1D building blocks: `AbstractLineOp`

A 1D operator implements

lineop_style(::Type{Op}) to declare in-place vs out-of-place semantics,
apply_line!(op, buf, work, axis, r, plan) (in-place), or
apply_line!(outbuf, op, inp, work, axis, r, plan) (out-of-place).

Some line operators benefit from per-refinement cached data (e.g. FFT plans). The hook is:

needs_plan(::Type{Op}) = Val(true)
lineplan(op, axis, rmax, T) -> planvec

The plan is cached inside CyclicLayoutPlan and passed to apply_line!.

Tensor composition: `AbstractTensorOp`

Line operators are lifted to D dimensions via tensor wrappers:

tensorize(op, Val(D)) broadcasts the same 1D op to all dimensions.
TensorOp((op1, op2, ..., opD)) applies possibly different ops per dimension.
compose(opA, opB) creates a CompositeTensorOp that runs several full sweeps sequentially.

All of these are executed by the single entry point:

apply_unidirectional!(u::OrientedCoeffs, grid::SparseGrid, op, plan)

Built-in transforms

Many transforms used in sparse grid spectral methods are exposed directly as tensor operators:

ForwardTransform(Val(D)): nodal values → standard modal coefficients
InverseTransform(Val(D)): standard modal coefficients → nodal values

These are implemented as a CompositeTensorOp{D} built from 1D pieces:

LineTransform(:forward/:inverse) (FFT/DCT/etc, depending on the axis family),
LineHierarchize / LineDehierarchize for the hierarchical basis conversion.

They can be applied like any other operator:

u = OrientedCoeffs{D}(copy(x))
plan = CyclicLayoutPlan(grid, eltype(x))
apply_unidirectional!(u, grid, ForwardTransform(Val(D)), plan)

Why sparse grids need "up/down" splitting

On a full tensor grid, applying $A_1 \otimes \cdots \otimes A_D$ stays inside the full space.
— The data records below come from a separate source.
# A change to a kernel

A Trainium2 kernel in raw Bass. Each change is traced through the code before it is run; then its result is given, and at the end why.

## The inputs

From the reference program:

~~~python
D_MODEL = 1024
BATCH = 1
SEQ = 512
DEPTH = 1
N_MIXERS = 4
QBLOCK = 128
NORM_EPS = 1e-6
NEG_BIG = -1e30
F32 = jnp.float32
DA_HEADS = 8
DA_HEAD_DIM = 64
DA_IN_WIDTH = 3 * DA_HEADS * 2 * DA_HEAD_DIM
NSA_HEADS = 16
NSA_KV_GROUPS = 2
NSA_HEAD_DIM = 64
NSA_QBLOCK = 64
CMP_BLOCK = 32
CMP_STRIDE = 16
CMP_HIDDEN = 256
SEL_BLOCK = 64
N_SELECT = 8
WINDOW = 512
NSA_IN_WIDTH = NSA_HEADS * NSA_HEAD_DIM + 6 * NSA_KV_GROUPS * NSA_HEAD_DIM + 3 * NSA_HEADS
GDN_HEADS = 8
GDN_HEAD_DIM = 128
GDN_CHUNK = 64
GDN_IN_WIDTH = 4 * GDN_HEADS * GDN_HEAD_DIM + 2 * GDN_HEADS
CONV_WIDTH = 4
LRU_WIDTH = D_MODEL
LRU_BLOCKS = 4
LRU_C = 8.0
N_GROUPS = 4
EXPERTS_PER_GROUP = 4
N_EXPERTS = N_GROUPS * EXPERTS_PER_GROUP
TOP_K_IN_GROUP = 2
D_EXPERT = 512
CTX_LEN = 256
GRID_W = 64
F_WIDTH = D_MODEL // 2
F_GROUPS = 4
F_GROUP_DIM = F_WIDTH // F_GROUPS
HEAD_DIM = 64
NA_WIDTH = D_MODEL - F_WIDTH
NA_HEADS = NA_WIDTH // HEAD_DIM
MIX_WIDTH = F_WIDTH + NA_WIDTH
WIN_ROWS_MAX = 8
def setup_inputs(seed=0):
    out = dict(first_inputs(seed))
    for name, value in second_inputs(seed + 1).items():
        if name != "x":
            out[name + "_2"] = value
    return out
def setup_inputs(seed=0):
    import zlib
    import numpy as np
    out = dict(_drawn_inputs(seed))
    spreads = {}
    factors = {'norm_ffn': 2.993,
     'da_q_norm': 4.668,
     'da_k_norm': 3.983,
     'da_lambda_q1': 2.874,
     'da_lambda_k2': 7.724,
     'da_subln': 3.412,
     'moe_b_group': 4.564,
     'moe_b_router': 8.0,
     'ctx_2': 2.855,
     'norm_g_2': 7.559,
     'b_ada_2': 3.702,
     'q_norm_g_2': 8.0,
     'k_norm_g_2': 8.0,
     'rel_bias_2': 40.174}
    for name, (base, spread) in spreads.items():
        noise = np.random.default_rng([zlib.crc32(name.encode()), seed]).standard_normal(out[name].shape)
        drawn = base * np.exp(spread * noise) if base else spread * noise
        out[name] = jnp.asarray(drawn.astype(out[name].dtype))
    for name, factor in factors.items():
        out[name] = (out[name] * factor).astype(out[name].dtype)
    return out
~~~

On a sparse grid, this is not guaranteed:

the sparse index set contains only a subset of tensor-product subspaces,
a 1D operator that couples refinement blocks can create intermediate contributions at multi-indices that are not present in the sparse index set.

To keep intermediate states representable, UnifiedSparseGrids provides the up/down splitting mechanism:

updown(op) -> (down, up) returns additive pieces of a 1D operator,
UpDownTensorOp expands the tensor operator into a sum of terms and evaluates each term by applying all "down" parts before all "up" parts.
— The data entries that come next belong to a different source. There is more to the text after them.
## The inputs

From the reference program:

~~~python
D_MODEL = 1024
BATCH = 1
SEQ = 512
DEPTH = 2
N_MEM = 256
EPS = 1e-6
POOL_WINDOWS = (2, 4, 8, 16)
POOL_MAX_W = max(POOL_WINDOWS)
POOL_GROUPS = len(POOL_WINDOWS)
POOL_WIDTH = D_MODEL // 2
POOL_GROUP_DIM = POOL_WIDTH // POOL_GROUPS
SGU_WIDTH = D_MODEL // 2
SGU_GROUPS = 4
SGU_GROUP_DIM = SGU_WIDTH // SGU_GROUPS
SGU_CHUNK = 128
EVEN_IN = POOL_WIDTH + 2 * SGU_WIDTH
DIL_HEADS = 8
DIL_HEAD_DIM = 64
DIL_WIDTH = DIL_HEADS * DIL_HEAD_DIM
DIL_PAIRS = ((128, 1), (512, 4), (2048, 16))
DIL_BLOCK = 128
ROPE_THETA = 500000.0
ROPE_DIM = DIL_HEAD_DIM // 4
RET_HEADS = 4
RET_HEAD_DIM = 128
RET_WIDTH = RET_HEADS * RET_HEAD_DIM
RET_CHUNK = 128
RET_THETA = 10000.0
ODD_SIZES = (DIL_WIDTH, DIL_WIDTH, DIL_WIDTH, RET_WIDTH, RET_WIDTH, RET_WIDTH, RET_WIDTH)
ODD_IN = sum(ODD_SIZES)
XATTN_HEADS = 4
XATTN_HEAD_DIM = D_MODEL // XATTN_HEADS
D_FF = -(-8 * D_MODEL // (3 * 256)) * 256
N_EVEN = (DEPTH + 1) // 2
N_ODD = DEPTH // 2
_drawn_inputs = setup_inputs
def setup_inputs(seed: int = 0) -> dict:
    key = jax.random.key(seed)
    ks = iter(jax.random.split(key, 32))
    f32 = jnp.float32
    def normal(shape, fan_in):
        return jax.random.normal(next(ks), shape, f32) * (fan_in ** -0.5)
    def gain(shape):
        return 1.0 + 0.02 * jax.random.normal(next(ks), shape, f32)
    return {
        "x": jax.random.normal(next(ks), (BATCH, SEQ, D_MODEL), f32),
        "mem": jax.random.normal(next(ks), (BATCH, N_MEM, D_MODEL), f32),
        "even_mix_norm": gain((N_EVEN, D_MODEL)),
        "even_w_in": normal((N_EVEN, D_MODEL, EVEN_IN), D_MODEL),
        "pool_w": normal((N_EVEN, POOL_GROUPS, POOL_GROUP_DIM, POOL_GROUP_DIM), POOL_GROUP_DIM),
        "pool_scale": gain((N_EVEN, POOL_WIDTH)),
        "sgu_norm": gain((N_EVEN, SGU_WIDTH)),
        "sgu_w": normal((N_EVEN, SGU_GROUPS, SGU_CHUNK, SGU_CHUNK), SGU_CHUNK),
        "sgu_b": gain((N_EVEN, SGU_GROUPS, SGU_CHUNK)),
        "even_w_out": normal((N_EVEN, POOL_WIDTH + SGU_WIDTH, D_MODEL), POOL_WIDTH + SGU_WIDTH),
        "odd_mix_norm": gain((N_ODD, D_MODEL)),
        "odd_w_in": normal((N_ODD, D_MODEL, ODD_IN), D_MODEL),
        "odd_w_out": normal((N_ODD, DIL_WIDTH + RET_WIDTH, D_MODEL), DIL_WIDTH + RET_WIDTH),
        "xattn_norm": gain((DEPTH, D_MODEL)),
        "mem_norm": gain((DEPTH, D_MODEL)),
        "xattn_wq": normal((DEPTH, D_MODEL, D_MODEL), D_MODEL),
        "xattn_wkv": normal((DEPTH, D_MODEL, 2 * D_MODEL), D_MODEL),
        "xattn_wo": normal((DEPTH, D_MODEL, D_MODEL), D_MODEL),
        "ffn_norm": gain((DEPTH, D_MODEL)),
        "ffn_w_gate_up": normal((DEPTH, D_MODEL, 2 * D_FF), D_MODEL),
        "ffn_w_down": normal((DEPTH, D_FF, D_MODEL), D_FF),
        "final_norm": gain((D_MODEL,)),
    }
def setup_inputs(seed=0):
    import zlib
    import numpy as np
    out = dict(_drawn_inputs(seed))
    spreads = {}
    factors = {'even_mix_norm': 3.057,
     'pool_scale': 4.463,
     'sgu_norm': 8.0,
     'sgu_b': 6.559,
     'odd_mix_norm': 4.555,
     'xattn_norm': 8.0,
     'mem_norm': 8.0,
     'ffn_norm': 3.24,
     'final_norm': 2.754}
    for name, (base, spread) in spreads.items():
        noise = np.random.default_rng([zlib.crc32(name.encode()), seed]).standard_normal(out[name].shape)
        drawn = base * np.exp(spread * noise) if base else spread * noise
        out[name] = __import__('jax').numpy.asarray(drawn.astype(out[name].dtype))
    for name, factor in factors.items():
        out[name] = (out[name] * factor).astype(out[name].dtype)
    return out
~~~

This is used, for example, by HatMassLineOp (hierarchical hat mass operator) where the mass matrix is split into lower/upper contributions and applied matrix-free and in-place (also see Shen–Yu 2010 for a spectral analogue). This is why sparse grid unidirectional operators are refinement-aware and why the order of operations matters: we are not applying an invertible tensor operator on a full space, but a restricted operator on a sparse subspace.

Minimal usage pattern

A typical workflow looks like:

using UnifiedSparseGrids

D = 2
I = SmolyakIndexSet(D, 4)
axes = ntuple(_ -> ChebyshevGaussLobattoNodes(), D)

grid = SparseGrid(SparseGridSpec(axes, I))

# Coefficients in recursive layout (the unidirectional engine's native layout).
u = OrientedCoeffs{D,Float64}(randn(length(grid)))

# Reusable plan (owns scratch buffers and cached per-refinement line plans).
plan = CyclicLayoutPlan(grid, Float64)

# Example sweep: hierarchize in every dimension.
op = tensorize(LineHierarchize(), Val(D))
apply_unidirectional!(u, grid, op, plan)

If your coefficients are stored in SubspaceLayout() order, convert them first:

x_rec = subspace_to_recursive(grid, x_sub)

and convert back at the end if needed.

D. Holzmüller and D. Pflüger (2021), Fast Sparse Grid Operations Using the Unidirectional Principle: A Generalized and Unified Framework.